| The task |
Below are some entries. Copy each line in them that holds "weigh".

Records from a dataset
===============

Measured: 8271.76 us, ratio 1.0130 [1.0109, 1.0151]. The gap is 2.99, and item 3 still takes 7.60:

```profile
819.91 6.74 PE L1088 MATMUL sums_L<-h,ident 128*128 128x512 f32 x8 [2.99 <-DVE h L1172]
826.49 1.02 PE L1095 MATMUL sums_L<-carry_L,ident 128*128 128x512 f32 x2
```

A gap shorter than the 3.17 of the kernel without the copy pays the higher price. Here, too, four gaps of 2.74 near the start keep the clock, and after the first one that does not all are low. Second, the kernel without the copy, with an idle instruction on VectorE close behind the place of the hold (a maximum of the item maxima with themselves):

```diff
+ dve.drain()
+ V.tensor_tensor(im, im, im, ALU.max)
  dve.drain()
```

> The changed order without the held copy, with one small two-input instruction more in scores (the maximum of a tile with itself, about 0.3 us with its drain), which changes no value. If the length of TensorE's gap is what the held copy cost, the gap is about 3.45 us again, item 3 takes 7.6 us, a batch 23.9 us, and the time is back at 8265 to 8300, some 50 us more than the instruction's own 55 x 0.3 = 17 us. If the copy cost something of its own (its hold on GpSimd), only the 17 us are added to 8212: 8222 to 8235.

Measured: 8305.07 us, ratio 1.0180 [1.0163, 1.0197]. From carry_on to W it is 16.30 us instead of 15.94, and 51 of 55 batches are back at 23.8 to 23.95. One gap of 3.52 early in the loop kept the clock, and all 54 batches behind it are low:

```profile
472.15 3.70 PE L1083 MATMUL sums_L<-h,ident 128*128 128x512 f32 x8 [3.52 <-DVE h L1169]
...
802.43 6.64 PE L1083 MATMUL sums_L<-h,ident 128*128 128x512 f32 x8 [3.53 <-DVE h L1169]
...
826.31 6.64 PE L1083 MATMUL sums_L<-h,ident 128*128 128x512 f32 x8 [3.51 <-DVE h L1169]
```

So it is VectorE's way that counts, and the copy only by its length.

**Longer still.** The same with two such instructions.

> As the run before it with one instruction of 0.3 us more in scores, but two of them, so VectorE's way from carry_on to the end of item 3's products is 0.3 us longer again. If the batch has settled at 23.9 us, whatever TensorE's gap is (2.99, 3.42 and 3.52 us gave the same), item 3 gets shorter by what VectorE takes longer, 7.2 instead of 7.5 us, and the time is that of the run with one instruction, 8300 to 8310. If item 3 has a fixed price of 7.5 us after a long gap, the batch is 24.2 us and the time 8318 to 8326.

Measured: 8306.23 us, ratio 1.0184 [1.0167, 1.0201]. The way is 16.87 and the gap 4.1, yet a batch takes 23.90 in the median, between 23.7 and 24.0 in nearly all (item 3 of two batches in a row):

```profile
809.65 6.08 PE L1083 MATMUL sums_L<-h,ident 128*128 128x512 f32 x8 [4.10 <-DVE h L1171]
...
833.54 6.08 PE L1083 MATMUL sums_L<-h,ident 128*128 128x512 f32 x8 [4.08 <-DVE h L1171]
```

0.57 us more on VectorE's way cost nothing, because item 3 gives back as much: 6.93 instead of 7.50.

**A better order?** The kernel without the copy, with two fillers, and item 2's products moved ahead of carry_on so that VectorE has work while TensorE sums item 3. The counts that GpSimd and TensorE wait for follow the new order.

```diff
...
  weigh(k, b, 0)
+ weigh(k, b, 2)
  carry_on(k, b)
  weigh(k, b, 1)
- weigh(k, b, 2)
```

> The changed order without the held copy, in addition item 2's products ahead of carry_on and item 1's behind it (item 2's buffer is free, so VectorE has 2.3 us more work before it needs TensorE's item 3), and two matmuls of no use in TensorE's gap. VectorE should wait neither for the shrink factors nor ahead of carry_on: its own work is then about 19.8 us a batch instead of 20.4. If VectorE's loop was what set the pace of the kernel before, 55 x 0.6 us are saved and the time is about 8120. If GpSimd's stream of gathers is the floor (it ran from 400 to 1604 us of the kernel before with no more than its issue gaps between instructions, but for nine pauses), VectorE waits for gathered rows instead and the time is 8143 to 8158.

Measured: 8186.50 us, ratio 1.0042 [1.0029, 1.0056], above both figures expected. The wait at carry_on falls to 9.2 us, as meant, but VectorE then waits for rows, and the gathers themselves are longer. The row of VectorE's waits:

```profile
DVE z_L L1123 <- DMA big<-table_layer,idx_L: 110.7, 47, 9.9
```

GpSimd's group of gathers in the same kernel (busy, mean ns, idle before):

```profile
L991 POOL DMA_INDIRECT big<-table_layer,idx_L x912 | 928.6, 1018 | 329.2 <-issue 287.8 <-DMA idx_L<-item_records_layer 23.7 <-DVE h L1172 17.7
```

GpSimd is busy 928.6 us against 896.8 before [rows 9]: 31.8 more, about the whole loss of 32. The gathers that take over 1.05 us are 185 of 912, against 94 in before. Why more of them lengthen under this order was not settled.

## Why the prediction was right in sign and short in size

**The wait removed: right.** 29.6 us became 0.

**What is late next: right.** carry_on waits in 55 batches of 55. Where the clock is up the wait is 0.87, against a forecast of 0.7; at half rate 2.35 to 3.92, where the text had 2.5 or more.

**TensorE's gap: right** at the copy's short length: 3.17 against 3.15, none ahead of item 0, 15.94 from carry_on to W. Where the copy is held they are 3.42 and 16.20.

===============

| Response |
  weigh(k, b, 0)
+ weigh(k, b, 2)
  weigh(k, b, 1)
- weigh(k, b, 2)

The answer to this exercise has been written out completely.